[Dataset records]
>>
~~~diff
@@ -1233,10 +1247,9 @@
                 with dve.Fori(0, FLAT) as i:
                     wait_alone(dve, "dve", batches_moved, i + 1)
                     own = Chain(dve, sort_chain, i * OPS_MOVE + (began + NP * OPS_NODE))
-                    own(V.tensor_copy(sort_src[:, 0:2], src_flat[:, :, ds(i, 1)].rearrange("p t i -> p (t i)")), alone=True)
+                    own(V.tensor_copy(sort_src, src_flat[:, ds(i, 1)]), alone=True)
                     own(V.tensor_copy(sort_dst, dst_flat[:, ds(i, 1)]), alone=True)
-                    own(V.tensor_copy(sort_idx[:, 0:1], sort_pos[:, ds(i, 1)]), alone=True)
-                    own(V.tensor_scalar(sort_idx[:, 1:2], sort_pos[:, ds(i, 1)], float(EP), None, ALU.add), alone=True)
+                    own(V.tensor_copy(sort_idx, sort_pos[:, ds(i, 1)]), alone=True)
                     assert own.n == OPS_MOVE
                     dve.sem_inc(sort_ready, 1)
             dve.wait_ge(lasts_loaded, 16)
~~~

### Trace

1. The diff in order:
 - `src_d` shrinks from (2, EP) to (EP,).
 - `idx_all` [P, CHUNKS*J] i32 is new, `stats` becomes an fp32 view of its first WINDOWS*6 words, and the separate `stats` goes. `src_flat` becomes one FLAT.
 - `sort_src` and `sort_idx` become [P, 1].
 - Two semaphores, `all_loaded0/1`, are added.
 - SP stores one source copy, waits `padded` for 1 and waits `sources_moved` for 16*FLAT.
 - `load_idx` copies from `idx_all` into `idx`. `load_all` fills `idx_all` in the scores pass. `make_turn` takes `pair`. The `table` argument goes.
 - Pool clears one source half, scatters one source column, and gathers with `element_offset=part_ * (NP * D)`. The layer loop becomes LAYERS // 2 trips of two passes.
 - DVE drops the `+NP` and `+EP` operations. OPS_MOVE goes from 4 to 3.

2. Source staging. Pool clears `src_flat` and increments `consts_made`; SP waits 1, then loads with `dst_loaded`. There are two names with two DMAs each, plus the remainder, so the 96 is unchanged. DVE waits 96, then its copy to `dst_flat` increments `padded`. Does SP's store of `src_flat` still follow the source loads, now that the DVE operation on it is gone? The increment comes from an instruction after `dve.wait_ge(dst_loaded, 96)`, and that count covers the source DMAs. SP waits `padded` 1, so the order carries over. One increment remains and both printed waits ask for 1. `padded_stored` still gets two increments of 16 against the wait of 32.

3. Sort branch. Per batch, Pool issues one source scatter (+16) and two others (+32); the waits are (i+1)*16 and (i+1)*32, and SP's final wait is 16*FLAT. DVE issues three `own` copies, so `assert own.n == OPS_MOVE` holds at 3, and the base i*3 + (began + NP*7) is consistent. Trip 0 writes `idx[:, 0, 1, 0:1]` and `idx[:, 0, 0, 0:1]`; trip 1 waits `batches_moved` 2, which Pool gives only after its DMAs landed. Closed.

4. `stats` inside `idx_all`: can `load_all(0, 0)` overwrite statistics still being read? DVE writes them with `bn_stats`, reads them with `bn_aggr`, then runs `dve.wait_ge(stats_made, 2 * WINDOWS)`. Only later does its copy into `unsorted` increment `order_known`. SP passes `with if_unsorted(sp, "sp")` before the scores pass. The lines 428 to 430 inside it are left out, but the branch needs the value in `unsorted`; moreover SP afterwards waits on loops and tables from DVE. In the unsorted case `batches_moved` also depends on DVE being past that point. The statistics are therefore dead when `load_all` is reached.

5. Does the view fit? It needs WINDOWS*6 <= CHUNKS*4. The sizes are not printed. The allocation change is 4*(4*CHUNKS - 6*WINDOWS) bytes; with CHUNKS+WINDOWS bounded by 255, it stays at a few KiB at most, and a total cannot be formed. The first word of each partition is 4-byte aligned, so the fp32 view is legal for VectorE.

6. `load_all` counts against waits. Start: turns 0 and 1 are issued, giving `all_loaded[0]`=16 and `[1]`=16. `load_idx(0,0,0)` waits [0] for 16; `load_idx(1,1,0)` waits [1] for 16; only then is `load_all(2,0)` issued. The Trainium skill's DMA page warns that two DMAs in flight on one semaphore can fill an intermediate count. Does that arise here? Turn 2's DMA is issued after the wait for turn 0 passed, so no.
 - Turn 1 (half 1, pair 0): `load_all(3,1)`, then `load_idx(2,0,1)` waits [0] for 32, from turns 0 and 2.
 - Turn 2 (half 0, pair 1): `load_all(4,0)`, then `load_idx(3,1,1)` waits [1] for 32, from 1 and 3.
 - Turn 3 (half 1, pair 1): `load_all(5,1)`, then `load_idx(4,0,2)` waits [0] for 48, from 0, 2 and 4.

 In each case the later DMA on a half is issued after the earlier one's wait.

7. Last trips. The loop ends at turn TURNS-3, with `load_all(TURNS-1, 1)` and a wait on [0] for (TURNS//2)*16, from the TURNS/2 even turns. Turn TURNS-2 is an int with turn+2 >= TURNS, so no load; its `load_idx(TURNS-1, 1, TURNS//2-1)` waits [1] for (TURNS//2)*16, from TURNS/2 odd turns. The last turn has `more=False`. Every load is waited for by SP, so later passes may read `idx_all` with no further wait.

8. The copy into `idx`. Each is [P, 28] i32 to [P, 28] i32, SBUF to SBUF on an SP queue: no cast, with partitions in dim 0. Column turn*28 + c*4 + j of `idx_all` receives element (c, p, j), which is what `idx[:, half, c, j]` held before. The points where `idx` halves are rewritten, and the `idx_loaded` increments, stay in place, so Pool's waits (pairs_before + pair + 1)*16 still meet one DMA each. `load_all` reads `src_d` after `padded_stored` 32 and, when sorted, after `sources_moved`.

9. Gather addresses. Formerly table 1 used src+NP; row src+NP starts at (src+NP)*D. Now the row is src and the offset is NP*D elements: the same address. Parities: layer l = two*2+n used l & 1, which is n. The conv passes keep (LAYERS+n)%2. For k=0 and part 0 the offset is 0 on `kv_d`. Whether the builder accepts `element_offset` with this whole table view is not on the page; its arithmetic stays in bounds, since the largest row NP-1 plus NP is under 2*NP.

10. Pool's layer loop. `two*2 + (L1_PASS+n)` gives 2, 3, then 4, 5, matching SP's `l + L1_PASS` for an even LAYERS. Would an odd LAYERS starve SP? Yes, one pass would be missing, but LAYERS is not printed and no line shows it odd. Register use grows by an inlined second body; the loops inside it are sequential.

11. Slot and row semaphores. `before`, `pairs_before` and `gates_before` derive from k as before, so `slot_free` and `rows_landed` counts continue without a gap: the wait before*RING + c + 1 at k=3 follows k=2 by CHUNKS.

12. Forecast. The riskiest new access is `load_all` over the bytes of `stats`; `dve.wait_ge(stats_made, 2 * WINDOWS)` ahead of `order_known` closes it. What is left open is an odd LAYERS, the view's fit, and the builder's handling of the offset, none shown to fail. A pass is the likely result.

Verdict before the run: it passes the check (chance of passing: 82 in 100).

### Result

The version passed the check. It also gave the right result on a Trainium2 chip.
<<
All entries should be restated word for word.

~~~diff
@@ -1233,10 +1247,9 @@
                 with dve.Fori(0, FLAT) as i:
                     wait_alone(dve, "dve", batches_moved, i + 1)
                     own = Chain(dve, sort_chain, i * OPS_MOVE + (began + NP * OPS_NODE))
-                    own(V.tensor_copy(sort_src[:, 0:2], src_flat[:, :, ds(i, 1)].rearrange("p t i -> p (t i)")), alone=True)
+                    own(V.tensor_copy(sort_src, src_flat[:, ds(i, 1)]), alone=True)
                     own(V.tensor_copy(sort_dst, dst_flat[:, ds(i, 1)]), alone=True)
-                    own(V.tensor_copy(sort_idx[:, 0:1], sort_pos[:, ds(i, 1)]), alone=True)
-                    own(V.tensor_scalar(sort_idx[:, 1:2], sort_pos[:, ds(i, 1)], float(EP), None, ALU.add), alone=True)
+                    own(V.tensor_copy(sort_idx, sort_pos[:, ds(i, 1)]), alone=True)
                     assert own.n == OPS_MOVE
                     dve.sem_inc(sort_ready, 1)
             dve.wait_ge(lasts_loaded, 16)
~~~

### Trace

1. The diff in order:
 - `src_d` shrinks from (2, EP) to (EP,).
 - `idx_all` [P, CHUNKS*J] i32 is new, `stats` becomes an fp32 view of its first WINDOWS*6 words, and the separate `stats` goes. `src_flat` becomes one FLAT.
 - `sort_src` and `sort_idx` become [P, 1].
 - Two semaphores, `all_loaded0/1`, are added.
 - SP stores one source copy, waits `padded` for 1 and waits `sources_moved` for 16*FLAT.
 - `load_idx` copies from `idx_all` into `idx`. `load_all` fills `idx_all` in the scores pass. `make_turn` takes `pair`. The `table` argument goes.
 - Pool clears one source half, scatters one source column, and gathers with `element_offset=part_ * (NP * D)`. The layer loop becomes LAYERS // 2 trips of two passes.
 - DVE drops the `+NP` and `+EP` operations. OPS_MOVE goes from 4 to 3.

2. Source staging. Pool clears `src_flat` and increments `consts_made`; SP waits 1, then loads with `dst_loaded`. There are two names with two DMAs each, plus the remainder, so the 96 is unchanged. DVE waits 96, then its copy to `dst_flat` increments `padded`. Does SP's store of `src_flat` still follow the source loads, now that the DVE operation on it is gone? The increment comes from an instruction after `dve.wait_ge(dst_loaded, 96)`, and that count covers the source DMAs. SP waits `padded` 1, so the order carries over. One increment remains and both printed waits ask for 1. `padded_stored` still gets two increments of 16 against the wait of 32.

3. Sort branch. Per batch, Pool issues one source scatter (+16) and two others (+32); the waits are (i+1)*16 and (i+1)*32, and SP's final wait is 16*FLAT. DVE issues three `own` copies, so `assert own.n == OPS_MOVE` holds at 3, and the base i*3 + (began + NP*7) is consistent. Trip 0 writes `idx[:, 0, 1, 0:1]` and `idx[:, 0, 0, 0:1]`; trip 1 waits `batches_moved` 2, which Pool gives only after its DMAs landed. Closed.

4. `stats` inside `idx_all`: can `load_all(0, 0)` overwrite statistics still being read? DVE writes them with `bn_stats`, reads them with `bn_aggr`, then runs `dve.wait_ge(stats_made, 2 * WINDOWS)`. Only later does its copy into `unsorted` increment `order_known`. SP passes `with if_unsorted(sp, "sp")` before the scores pass. The lines 428 to 430 inside it are left out, but the branch needs the value in `unsorted`; moreover SP afterwards waits on loops and tables from DVE. In the unsorted case `batches_moved` also depends on DVE being past that point. The statistics are therefore dead when `load_all` is reached.

5. Does the view fit? It needs WINDOWS*6 <= CHUNKS*4. The sizes are not printed. The allocation change is 4*(4*CHUNKS - 6*WINDOWS) bytes; with CHUNKS+WINDOWS bounded by 255, it stays at a few KiB at most, and a total cannot be formed. The first word of each partition is 4-byte aligned, so the fp32 view is legal for VectorE.

6. `load_all` counts against waits. Start: turns 0 and 1 are issued, giving `all_loaded[0]`=16 and `[1]`=16. `load_idx(0,0,0)` waits [0] for 16; `load_idx(1,1,0)` waits [1] for 16; only then is `load_all(2,0)` issued. The Trainium skill's DMA page warns that two DMAs in flight on one semaphore can fill an intermediate count. Does that arise here? Turn 2's DMA is issued after the wait for turn 0 passed, so no.
 - Turn 1 (half 1, pair 0): `load_all(3,1)`, then `load_idx(2,0,1)` waits [0] for 32, from turns 0 and 2.
 - Turn 2 (half 0, pair 1): `load_all(4,0)`, then `load_idx(3,1,1)` waits [1] for 32, from 1 and 3.
 - Turn 3 (half 1, pair 1): `load_all(5,1)`, then `load_idx(4,0,2)` waits [0] for 48, from 0, 2 and 4.

 In each case the later DMA on a half is issued after the earlier one's wait.

7. Last trips. The loop ends at turn TURNS-3, with `load_all(TURNS-1, 1)` and a wait on [0] for (TURNS//2)*16, from the TURNS/2 even turns. Turn TURNS-2 is an int with turn+2 >= TURNS, so no load; its `load_idx(TURNS-1, 1, TURNS//2-1)` waits [1] for (TURNS//2)*16, from TURNS/2 odd turns. The last turn has `more=False`. Every load is waited for by SP, so later passes may read `idx_all` with no further wait.

8. The copy into `idx`. Each is [P, 28] i32 to [P, 28] i32, SBUF to SBUF on an SP queue: no cast, with partitions in dim 0. Column turn*28 + c*4 + j of `idx_all` receives element (c, p, j), which is what `idx[:, half, c, j]` held before. The points where `idx` halves are rewritten, and the `idx_loaded` increments, stay in place, so Pool's waits (pairs_before + pair + 1)*16 still meet one DMA each. `load_all` reads `src_d` after `padded_stored` 32 and, when sorted, after `sources_moved`.

9. Gather addresses. Formerly table 1 used src+NP; row src+NP starts at (src+NP)*D. Now the row is src and the offset is NP*D elements: the same address. Parities: layer l = two*2+n used l & 1, which is n. The conv passes keep (LAYERS+n)%2. For k=0 and part 0 the offset is 0 on `kv_d`. Whether the builder accepts `element_offset` with this whole table view is not on the page; its arithmetic stays in bounds, since the largest row NP-1 plus NP is under 2*NP.

10. Pool's layer loop. `two*2 + (L1_PASS+n)` gives 2, 3, then 4, 5, matching SP's `l + L1_PASS` for an even LAYERS. Would an odd LAYERS starve SP? Yes, one pass would be missing, but LAYERS is not printed and no line shows it odd. Register use grows by an inlined second body; the loops inside it are sequential.

11. Slot and row semaphores. `before`, `pairs_before` and `gates_before` derive from k as before, so `slot_free` and `rows_landed` counts continue without a gap: the wait before*RING + c + 1 at k=3 follows k=2 by CHUNKS.

12. Forecast. The riskiest new access is `load_all` over the bytes of `stats`; `dve.wait_ge(stats_made, 2 * WINDOWS)` ahead of `order_known` closes it. What is left open is an odd LAYERS, the view's fit, and the builder's handling of the offset, none shown to fail. A pass is the likely result.

Verdict before the run: it passes the check (chance of passing: 82 in 100).

### Result

The version passed the check. It also gave the right result on a Trainium2 chip.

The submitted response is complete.